Pour mieux comprendre ces phénomènes, nous avons interprété l’étude de Petrou et ses collaborateurs, publiée en 2017. Cette étude visait à évaluer l’interrelation entre l’importance accordée par un salarié/employé à son rôle professionnel et le job crafting, ainsi que l’impact de ce dernier sur la création de sens et l’engagement envers le travail. Les auteurs se sont également intéressés au rôle compensatoire du leisure crafting sur la création de sens dans la vie des salariés/employés pour lesquels le job crafting n’est pas possible.

Conseillère experte

Étienne Fouquet, auxiliaire de recherche, Université de Sherbrooke

Auteurs

Patrice Daneau, auxiliaire de recherche, Université de Sherbrooke

JOSÉE CHARBONNEAU, auxiliaire de recherche, Université de Sherbrooke

Cette initiative a été rendue possible grâce à une collaboration avec l’Université de Sherbrooke.

QU’ENTEND-ON PAR :

Création de sens au travail

La création de sens au travail réfère à la capacité d’une personne à intégrer les différents paramètres de son emploi dans son système de sens personnel, lequel est fondé sur ses valeurs et ses besoins. Ainsi, c’est la capacité d’attribuer une raison d’être à des situations difficiles ou ambigües vécues au travail.
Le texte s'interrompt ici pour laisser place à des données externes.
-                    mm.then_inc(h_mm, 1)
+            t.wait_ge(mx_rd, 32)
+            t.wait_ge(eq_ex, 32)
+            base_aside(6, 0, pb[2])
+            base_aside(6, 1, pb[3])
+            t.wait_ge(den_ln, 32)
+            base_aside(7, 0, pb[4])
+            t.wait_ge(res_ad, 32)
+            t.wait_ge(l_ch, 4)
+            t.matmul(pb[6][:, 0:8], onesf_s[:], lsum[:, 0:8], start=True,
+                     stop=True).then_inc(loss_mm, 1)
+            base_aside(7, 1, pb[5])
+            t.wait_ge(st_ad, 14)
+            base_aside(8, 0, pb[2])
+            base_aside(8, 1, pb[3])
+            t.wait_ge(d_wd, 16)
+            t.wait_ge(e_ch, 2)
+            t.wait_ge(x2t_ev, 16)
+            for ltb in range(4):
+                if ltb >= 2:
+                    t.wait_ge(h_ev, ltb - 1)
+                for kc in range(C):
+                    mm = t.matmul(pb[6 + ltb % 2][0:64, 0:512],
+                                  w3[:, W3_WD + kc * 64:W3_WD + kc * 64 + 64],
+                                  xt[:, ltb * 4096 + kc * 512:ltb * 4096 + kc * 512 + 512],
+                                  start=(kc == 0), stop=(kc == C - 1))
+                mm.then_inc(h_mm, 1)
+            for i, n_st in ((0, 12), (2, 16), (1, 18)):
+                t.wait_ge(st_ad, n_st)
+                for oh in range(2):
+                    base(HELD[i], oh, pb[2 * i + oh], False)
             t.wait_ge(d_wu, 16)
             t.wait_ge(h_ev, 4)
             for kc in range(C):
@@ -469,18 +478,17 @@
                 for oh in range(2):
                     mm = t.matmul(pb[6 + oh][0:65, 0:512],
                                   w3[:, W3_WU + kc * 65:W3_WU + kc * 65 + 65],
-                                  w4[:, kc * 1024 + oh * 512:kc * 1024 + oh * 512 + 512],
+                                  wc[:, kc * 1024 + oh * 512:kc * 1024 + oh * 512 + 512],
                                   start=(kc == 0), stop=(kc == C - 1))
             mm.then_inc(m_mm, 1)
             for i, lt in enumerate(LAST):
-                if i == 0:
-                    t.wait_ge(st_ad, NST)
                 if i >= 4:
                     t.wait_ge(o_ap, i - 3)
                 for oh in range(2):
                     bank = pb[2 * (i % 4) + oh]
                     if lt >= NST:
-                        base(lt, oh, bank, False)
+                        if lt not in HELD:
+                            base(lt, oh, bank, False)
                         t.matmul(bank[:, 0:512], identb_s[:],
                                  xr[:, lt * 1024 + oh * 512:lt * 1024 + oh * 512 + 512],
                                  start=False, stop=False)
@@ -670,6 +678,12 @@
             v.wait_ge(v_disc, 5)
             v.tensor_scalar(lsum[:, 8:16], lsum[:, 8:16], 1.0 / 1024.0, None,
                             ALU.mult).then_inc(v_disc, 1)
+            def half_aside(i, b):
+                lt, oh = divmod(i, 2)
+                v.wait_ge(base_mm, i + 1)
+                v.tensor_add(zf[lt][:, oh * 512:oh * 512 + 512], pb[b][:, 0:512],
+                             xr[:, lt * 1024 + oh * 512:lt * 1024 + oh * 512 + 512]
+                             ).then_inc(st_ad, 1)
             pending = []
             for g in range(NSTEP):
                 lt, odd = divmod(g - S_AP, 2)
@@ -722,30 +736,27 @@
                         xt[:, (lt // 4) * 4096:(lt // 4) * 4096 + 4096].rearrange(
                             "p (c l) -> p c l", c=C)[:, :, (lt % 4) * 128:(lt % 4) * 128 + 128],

Il faut donc distinguer la création de sens de la perception du sens au travail, dans la mesure où la perception du sens est un processus d’évaluation intrinsèque des différentes expériences d’une personne basée sur ses valeurs et ses besoins profonds, alors que la création de sens suppose l’établissement de liens cohérents entre les paramètres du travail d’une personne et ses critères personnels de perception de sens (ses valeurs et besoins profonds).
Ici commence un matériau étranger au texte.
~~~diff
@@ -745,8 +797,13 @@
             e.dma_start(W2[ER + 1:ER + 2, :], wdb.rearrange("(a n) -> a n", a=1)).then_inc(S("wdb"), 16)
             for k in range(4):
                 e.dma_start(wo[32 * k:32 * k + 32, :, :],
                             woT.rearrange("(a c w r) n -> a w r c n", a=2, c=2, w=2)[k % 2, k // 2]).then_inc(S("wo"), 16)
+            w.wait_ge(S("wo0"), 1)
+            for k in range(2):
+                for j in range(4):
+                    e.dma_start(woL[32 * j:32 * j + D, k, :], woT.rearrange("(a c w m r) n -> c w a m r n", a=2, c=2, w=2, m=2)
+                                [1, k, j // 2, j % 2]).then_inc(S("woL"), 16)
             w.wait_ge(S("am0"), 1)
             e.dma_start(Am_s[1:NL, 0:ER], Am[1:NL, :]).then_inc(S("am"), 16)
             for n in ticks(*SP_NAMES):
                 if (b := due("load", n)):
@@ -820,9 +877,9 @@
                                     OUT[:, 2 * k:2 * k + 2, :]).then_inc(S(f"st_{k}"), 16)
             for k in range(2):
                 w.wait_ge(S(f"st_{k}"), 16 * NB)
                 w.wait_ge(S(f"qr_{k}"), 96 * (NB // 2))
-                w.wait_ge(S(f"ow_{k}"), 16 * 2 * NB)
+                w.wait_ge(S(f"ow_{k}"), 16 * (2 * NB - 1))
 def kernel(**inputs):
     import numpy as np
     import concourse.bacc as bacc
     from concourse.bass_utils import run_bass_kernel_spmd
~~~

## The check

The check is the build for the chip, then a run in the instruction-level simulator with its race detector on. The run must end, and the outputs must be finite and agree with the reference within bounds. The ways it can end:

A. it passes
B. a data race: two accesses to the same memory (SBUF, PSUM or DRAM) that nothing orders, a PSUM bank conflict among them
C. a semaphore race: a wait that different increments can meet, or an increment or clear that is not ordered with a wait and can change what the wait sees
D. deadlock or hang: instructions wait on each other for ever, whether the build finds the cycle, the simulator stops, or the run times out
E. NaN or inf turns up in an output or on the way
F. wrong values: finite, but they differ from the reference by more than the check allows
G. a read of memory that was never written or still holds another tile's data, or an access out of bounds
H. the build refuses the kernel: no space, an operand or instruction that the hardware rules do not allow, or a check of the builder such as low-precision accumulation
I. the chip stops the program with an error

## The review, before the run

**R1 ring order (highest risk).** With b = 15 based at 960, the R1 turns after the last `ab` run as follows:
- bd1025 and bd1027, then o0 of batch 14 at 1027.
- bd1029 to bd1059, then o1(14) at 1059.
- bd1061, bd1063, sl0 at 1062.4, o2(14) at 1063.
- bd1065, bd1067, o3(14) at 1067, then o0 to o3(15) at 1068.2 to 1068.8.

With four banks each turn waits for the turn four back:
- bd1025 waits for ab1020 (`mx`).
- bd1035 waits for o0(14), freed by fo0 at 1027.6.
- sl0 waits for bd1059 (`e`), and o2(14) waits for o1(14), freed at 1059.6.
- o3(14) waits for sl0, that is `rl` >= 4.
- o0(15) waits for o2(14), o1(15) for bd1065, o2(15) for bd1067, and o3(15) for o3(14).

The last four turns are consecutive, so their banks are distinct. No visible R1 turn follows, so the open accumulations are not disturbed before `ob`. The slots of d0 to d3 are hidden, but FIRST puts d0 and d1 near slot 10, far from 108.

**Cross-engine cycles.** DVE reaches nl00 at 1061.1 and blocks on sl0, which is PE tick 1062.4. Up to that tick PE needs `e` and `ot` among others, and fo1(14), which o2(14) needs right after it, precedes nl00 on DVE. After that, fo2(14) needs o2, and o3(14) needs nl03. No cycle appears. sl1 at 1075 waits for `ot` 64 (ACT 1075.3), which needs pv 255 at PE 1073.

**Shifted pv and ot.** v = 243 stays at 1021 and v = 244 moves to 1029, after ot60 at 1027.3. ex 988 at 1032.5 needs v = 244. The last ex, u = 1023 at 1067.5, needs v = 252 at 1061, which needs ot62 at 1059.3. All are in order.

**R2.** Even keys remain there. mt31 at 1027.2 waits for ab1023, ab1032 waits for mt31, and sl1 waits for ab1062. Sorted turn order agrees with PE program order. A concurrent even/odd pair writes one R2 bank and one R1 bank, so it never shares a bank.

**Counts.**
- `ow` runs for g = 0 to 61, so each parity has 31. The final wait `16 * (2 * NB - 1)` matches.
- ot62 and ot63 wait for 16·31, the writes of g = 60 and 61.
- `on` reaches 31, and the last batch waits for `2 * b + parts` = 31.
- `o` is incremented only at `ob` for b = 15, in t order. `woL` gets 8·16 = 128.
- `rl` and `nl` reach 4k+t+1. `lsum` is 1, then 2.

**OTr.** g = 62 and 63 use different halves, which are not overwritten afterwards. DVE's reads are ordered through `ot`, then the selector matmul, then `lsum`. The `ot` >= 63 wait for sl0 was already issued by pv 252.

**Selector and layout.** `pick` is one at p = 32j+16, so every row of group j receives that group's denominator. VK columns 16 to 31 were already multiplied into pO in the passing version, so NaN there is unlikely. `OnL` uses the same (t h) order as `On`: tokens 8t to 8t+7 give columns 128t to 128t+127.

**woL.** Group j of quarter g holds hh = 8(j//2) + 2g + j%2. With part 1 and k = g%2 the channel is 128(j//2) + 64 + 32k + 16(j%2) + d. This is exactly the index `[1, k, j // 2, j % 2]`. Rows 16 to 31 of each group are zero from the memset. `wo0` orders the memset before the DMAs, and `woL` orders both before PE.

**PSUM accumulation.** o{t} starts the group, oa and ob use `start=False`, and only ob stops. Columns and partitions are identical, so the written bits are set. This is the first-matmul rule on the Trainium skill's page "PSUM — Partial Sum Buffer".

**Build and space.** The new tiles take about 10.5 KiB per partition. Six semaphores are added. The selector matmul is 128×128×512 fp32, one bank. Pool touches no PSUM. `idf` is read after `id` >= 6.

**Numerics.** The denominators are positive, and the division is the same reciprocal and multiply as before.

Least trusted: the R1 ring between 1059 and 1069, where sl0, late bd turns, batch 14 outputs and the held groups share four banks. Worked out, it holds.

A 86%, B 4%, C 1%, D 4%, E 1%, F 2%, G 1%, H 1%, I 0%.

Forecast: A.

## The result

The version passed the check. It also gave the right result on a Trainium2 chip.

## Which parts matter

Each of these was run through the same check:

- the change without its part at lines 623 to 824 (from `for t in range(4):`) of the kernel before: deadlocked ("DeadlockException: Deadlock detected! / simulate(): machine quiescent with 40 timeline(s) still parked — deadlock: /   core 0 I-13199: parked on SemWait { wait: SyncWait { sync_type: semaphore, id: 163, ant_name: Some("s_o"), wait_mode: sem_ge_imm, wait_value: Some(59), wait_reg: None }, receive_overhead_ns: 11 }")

Par exemple, un préposé à l’entretien ménager dans un hôpital peut trouver le sens de son travail dans le contact avec les patients, qui lui rappellent l’importance de son travail pour leur bien-être. En établissant des contacts avec des personnes avec lesquelles il n’interagirait normalement pas, ce préposé attribue une raison d’être nouvelle à son travail; il crée du sens dans son travail.

Job crafting

Le job crafting réfère à la façon dont les salariés/employés façonnent leur travail de manière à lui apporter des améliorations. Dans le cadre de cet article, il est abordé dans une perspective large, soit en référence aux comportements adoptés par les salariés/employés visant à accroître (1) leurs ressources sociales au travail (p. ex. : conseils, entraide), (2) leurs ressources structurelles (p. ex. : possibilités d’apprentissage, autonomie) et (3) leurs défis professionnels (p. ex. : nouvelles responsabilités).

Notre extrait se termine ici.